→ WORK REQUEST:
After finding the line with "- New semaphore" in the entries below, retype exactly each line from there through the line with "4. Does Pool", including that final line.

%%

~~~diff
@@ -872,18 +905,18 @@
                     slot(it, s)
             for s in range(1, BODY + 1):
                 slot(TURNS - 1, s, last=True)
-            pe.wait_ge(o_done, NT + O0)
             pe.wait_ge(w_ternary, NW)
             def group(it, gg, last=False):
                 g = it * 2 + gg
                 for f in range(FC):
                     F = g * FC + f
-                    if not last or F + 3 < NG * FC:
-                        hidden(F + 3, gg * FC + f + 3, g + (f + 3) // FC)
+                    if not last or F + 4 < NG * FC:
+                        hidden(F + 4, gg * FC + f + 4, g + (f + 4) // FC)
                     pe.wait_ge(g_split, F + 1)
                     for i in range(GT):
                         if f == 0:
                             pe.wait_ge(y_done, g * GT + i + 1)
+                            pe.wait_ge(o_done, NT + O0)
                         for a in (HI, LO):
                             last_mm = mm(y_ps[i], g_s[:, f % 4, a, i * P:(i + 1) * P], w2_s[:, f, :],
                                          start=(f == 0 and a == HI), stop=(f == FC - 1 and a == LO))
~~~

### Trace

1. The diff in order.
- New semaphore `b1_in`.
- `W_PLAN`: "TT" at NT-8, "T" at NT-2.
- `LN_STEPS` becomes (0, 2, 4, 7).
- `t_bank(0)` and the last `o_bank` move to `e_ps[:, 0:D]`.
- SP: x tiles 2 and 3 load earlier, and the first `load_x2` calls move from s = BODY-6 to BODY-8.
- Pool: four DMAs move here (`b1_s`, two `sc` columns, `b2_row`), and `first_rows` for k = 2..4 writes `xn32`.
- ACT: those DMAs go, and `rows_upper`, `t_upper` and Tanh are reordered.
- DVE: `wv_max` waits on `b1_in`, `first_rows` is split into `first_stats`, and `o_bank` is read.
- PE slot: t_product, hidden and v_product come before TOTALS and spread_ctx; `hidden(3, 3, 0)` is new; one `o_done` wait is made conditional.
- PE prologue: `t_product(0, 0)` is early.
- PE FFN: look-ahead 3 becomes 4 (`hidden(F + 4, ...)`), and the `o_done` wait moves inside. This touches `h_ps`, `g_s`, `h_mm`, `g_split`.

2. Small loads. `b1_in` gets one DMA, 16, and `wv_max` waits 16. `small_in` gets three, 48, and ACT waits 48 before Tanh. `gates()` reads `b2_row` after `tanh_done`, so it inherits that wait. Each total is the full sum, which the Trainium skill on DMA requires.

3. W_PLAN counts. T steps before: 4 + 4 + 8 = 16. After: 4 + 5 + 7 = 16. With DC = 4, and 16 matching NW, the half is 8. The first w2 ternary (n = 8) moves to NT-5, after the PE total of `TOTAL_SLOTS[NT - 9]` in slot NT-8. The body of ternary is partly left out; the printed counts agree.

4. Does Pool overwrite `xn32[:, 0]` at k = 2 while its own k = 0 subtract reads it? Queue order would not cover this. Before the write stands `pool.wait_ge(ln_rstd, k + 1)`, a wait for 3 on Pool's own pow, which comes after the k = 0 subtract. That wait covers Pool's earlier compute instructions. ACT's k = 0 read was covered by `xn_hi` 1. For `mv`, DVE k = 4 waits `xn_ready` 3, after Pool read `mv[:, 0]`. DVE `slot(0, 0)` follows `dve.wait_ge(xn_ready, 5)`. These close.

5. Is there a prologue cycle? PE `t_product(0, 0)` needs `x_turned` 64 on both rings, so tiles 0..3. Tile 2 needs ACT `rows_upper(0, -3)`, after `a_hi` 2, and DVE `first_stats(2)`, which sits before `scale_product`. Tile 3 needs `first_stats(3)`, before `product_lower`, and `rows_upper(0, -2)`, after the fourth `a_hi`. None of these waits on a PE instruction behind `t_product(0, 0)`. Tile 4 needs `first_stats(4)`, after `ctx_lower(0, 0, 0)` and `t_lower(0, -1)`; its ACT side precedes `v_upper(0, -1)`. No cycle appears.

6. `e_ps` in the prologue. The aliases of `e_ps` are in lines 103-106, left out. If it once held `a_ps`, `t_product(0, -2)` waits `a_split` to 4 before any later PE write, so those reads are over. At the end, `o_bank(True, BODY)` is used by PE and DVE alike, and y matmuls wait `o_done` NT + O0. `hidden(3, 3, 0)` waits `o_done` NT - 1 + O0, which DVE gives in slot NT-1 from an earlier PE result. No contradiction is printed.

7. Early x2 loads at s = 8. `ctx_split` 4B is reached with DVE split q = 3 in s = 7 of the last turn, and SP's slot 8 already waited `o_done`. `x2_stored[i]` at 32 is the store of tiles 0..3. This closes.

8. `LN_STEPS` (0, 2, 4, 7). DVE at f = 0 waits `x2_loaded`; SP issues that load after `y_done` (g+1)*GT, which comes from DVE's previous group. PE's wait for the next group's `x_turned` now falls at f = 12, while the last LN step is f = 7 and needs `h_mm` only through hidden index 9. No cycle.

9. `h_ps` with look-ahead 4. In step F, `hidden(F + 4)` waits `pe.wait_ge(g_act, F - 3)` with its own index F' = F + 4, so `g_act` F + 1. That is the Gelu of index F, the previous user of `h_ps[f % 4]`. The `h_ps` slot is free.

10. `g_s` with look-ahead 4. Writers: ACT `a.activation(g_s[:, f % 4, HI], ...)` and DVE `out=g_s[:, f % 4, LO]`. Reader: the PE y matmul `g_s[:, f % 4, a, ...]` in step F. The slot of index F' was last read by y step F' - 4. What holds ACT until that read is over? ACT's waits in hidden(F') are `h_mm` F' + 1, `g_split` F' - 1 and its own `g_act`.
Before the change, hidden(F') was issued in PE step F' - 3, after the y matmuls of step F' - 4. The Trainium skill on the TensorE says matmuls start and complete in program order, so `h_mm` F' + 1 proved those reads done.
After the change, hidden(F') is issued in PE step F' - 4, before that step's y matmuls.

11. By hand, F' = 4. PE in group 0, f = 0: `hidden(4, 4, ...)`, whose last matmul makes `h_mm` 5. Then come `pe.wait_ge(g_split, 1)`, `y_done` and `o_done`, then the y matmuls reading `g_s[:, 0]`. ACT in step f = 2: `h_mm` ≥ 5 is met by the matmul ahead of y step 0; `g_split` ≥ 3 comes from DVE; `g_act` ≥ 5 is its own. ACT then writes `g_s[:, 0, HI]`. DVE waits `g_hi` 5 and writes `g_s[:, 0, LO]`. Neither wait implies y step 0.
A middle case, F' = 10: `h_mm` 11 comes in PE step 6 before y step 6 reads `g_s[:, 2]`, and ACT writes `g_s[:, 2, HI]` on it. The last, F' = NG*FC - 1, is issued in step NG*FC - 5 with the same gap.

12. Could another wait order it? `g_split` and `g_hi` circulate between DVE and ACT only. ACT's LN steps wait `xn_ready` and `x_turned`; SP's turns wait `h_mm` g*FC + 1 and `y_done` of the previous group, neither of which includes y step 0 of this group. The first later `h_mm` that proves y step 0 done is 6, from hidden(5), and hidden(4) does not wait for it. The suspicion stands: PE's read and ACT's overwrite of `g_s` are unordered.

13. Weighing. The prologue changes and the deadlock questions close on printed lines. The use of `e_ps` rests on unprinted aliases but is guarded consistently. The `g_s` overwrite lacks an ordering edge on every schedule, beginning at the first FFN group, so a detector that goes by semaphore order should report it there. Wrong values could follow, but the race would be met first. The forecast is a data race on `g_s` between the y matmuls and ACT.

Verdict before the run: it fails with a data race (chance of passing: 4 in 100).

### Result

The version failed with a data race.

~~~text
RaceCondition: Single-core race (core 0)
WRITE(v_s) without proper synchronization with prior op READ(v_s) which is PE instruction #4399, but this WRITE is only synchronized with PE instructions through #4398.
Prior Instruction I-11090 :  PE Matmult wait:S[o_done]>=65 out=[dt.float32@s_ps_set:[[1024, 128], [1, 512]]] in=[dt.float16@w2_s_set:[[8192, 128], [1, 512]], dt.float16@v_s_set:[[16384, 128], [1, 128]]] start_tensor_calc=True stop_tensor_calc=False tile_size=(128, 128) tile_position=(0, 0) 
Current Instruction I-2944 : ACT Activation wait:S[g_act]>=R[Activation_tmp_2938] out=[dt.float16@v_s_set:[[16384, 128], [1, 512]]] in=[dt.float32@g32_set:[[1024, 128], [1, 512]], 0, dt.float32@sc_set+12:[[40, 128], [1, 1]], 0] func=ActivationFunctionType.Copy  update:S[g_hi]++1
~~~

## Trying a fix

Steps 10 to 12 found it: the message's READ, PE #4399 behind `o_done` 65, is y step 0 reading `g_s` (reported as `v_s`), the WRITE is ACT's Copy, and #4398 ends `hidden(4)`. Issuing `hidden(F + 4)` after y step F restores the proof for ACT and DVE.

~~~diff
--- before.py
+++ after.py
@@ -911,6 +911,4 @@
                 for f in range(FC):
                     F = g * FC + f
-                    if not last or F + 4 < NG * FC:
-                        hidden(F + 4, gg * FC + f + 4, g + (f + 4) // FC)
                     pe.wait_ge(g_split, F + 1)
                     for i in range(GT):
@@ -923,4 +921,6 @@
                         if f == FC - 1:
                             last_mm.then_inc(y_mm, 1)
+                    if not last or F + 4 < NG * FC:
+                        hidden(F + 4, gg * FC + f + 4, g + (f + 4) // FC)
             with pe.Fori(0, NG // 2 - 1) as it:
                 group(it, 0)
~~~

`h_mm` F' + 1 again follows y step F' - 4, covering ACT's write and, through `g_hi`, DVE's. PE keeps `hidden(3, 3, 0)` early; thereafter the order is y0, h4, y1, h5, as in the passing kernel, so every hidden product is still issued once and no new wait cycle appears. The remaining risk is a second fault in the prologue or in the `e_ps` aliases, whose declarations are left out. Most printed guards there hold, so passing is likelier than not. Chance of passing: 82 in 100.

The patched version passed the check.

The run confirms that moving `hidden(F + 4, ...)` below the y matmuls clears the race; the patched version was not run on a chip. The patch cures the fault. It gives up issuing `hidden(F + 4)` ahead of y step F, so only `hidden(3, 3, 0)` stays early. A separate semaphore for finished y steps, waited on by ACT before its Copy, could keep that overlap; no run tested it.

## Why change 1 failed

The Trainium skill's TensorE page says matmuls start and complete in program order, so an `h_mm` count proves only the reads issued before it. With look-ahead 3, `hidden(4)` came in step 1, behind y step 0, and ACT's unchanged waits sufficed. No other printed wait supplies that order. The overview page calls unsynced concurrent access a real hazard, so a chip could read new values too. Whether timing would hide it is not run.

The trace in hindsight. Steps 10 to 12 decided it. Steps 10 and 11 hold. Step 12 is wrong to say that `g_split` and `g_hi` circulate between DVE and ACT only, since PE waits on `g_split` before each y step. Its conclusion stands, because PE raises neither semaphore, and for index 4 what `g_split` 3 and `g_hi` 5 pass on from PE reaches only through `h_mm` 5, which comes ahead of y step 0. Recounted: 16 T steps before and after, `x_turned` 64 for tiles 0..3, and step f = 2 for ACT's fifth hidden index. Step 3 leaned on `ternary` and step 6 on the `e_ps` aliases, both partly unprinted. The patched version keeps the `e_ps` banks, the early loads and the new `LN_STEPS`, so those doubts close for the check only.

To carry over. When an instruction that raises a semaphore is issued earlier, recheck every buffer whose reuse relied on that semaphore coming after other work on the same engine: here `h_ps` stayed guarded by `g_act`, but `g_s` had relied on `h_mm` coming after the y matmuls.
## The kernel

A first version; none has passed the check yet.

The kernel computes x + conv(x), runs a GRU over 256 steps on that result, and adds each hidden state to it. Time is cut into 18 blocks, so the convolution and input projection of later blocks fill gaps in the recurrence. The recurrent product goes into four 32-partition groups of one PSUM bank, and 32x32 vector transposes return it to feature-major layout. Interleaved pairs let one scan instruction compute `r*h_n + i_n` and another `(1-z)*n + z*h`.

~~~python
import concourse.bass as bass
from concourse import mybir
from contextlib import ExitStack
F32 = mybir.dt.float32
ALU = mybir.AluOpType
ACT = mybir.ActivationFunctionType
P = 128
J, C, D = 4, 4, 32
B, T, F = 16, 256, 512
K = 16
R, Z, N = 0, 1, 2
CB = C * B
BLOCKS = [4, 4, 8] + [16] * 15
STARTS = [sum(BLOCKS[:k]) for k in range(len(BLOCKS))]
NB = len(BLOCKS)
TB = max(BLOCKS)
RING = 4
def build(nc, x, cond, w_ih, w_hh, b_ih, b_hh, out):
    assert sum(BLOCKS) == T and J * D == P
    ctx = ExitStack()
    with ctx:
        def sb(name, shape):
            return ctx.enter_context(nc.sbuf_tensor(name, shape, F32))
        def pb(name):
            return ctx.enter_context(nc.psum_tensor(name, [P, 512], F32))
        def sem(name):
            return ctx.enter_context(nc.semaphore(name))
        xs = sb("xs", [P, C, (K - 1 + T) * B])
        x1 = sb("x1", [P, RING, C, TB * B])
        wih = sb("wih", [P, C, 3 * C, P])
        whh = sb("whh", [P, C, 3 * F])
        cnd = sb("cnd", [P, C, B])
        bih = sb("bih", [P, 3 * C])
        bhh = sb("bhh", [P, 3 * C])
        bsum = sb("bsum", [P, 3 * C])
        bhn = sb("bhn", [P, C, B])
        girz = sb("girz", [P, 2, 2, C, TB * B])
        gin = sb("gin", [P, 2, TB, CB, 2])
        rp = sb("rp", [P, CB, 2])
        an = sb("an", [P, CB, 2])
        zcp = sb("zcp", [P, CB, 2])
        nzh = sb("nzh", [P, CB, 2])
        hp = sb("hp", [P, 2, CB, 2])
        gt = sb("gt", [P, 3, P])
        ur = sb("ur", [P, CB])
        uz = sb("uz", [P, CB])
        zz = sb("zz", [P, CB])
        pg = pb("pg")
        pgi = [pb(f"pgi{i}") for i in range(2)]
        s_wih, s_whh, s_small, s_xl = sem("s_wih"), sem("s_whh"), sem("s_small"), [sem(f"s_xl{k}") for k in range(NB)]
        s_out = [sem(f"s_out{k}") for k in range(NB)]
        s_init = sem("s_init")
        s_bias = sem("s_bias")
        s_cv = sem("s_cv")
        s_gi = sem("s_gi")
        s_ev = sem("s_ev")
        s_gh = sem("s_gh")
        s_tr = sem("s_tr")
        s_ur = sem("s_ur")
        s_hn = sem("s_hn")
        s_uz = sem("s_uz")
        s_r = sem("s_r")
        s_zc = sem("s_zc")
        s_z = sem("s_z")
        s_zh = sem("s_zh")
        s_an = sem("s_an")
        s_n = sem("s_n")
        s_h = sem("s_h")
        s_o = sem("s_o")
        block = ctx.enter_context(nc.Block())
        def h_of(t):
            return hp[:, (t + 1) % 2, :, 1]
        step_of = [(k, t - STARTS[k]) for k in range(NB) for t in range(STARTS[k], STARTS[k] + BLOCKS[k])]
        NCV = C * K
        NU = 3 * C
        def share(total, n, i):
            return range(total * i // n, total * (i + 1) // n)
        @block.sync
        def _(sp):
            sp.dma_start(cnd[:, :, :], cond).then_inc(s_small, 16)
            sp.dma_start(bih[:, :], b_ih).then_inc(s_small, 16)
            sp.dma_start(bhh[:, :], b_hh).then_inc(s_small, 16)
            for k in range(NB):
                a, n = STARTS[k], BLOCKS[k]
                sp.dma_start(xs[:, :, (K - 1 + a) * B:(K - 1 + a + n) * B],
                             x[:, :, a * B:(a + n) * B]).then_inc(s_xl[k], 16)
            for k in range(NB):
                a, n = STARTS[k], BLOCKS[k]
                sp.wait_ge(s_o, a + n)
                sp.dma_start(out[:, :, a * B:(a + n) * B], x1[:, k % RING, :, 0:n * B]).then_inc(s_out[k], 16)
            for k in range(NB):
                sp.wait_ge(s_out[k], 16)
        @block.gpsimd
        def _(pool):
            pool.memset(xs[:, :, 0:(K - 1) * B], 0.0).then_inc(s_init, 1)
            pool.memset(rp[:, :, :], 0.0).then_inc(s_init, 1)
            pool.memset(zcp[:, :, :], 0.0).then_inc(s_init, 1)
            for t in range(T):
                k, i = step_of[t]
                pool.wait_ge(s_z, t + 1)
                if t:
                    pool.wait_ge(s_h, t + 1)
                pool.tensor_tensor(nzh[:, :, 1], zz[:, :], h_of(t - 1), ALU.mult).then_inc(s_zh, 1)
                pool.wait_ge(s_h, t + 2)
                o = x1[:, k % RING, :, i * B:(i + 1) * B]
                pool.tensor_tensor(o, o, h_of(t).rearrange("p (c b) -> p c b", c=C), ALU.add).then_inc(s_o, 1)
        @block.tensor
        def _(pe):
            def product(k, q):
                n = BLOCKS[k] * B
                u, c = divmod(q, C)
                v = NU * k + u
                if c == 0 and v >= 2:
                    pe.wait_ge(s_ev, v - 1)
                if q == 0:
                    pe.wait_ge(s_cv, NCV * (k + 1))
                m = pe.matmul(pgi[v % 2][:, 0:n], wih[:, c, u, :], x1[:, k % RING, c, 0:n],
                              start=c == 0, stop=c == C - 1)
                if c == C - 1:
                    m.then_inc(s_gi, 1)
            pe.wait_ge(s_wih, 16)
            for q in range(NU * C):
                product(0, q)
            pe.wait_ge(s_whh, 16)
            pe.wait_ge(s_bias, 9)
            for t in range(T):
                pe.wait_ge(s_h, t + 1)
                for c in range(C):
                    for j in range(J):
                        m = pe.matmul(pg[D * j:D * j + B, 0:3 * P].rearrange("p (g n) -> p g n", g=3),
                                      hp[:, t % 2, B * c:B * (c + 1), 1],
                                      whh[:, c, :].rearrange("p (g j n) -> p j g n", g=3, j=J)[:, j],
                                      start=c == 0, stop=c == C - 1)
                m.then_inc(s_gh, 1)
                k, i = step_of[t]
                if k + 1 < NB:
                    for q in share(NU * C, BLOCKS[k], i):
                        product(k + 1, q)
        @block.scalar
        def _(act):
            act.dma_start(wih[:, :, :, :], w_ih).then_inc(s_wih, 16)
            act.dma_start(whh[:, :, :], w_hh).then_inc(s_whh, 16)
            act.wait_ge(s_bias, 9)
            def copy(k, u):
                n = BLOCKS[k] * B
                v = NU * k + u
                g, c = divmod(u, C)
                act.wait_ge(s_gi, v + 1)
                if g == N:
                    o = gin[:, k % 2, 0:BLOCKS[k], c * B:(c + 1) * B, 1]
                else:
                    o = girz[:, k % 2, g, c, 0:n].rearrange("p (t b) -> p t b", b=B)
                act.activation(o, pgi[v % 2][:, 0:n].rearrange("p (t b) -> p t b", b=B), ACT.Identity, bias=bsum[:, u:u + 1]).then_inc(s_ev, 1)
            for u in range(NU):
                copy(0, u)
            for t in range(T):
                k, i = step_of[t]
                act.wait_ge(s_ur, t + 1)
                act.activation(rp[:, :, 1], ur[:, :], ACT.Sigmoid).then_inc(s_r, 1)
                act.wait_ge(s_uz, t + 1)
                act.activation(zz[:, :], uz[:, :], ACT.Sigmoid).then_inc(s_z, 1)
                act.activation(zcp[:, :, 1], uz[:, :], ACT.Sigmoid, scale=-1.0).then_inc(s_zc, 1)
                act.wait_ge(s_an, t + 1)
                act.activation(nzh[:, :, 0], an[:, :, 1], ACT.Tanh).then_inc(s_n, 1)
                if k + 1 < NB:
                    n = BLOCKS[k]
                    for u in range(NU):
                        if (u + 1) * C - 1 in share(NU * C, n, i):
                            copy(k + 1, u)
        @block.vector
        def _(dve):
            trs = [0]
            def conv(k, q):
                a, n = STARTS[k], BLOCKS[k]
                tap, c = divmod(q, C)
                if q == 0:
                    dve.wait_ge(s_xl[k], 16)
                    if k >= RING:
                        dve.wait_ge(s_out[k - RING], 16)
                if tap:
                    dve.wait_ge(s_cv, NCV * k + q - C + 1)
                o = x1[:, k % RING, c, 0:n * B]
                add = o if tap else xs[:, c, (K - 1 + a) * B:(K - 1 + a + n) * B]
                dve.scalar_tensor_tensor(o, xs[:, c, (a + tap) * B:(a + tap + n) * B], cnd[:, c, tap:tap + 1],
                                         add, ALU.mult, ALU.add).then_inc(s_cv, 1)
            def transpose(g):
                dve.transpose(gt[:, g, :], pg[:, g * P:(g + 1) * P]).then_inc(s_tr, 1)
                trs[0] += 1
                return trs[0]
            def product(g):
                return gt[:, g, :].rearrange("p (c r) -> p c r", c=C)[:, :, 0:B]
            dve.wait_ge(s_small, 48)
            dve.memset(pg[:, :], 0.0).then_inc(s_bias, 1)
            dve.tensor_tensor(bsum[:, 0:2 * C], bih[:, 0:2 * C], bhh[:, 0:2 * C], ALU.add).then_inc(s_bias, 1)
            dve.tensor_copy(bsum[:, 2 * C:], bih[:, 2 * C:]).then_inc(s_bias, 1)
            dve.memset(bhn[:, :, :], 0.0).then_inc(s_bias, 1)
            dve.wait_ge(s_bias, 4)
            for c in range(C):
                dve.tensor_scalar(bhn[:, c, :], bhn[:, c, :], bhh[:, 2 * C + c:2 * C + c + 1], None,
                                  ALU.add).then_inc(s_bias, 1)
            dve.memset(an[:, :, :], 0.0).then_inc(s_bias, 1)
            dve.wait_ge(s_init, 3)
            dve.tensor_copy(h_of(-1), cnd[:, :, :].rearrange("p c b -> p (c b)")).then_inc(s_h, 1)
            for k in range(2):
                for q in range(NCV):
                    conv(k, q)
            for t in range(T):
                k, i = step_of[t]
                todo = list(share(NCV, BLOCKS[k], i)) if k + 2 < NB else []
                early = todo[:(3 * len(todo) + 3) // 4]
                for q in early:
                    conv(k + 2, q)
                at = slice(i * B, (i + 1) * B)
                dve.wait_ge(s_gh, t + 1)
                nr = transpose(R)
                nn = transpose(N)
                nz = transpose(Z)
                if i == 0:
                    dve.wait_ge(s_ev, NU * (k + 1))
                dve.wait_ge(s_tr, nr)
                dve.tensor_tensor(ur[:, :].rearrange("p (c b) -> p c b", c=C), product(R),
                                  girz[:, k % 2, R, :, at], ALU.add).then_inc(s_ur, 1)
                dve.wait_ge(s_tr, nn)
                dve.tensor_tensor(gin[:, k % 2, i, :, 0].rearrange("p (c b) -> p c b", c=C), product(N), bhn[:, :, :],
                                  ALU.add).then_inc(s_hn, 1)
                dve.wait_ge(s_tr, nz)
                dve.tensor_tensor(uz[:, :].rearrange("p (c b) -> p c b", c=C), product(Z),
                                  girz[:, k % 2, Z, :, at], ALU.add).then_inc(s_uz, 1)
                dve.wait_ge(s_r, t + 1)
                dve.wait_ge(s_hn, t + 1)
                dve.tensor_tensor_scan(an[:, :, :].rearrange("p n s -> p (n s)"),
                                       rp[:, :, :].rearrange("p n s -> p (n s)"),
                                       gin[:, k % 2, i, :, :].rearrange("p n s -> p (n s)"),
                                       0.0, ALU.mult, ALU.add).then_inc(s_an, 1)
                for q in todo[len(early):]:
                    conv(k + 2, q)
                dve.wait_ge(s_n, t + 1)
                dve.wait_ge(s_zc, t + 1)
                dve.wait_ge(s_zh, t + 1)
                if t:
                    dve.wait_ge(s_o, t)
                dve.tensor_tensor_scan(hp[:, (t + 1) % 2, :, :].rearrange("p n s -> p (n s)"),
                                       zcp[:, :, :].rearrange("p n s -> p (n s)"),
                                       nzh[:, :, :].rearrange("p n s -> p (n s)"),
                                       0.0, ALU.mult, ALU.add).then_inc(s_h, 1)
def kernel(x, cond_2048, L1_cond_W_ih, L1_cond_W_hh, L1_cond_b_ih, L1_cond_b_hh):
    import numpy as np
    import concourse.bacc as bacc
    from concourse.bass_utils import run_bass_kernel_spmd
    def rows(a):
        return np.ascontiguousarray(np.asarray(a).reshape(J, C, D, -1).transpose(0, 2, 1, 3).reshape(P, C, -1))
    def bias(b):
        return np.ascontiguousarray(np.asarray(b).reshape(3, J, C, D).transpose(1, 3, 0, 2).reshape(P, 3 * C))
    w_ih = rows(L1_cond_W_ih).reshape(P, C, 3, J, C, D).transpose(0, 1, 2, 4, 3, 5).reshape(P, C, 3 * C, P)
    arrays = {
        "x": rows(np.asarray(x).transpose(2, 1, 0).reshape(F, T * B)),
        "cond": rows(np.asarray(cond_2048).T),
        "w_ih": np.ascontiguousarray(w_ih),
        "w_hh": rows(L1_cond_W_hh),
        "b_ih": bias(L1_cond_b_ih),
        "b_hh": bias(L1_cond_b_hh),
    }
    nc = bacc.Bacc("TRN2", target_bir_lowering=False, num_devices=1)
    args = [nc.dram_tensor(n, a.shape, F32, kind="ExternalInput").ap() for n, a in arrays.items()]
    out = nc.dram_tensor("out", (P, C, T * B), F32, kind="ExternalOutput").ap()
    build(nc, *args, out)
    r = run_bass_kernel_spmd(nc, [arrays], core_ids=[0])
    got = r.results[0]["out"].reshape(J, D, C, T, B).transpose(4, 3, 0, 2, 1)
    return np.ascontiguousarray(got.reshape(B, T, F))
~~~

%%

→ TASK SOLUTION:
- New semaphore `b1_in`.
- `W_PLAN`: "TT" at NT-8, "T" at NT-2.
- `LN_STEPS` becomes (0, 2, 4, 7).
- `t_bank(0)` and the last `o_bank` move to `e_ps[:, 0:D]`.
- SP: x tiles 2 and 3 load earlier, and the first `load_x2` calls move from s = BODY-6 to BODY-8.
- Pool: four DMAs move here (`b1_s`, two `sc` columns, `b2_row`), and `first_rows` for k = 2..4 writes `xn32`.
- ACT: those DMAs go, and `rows_upper`, `t_upper` and Tanh are reordered.
- DVE: `wv_max` waits on `b1_in`, `first_rows` is split into `first_stats`, and `o_bank` is read.
- PE slot: t_product, hidden and v_product come before TOTALS and spread_ctx; `hidden(3, 3, 0)` is new; one `o_done` wait is made conditional.
- PE prologue: `t_product(0, 0)` is early.
- PE FFN: look-ahead 3 becomes 4 (`hidden(F + 4, ...)`), and the `o_done` wait moves inside. This touches `h_ps`, `g_s`, `h_mm`, `g_split`.

2. Small loads. `b1_in` gets one DMA, 16, and `wv_max` waits 16. `small_in` gets three, 48, and ACT waits 48 before Tanh. `gates()` reads `b2_row` after `tanh_done`, so it inherits that wait. Each total is the full sum, which the Trainium skill on DMA requires.

3. W_PLAN counts. T steps before: 4 + 4 + 8 = 16. After: 4 + 5 + 7 = 16. With DC = 4, and 16 matching NW, the half is 8. The first w2 ternary (n = 8) moves to NT-5, after the PE total of `TOTAL_SLOTS[NT - 9]` in slot NT-8. The body of ternary is partly left out; the printed counts agree.

4. Does Pool overwrite `xn32[:, 0]` at k = 2 while its own k = 0 subtract reads it? Queue order would not cover this. Before the write stands `pool.wait_ge(ln_rstd, k + 1)`, a wait for 3 on Pool's own pow, which comes after the k = 0 subtract. That wait covers Pool's earlier compute instructions. ACT's k = 0 read was covered by `xn_hi` 1. For `mv`, DVE k = 4 waits `xn_ready` 3, after Pool read `mv[:, 0]`. DVE `slot(0, 0)` follows `dve.wait_ge(xn_ready, 5)`. These close.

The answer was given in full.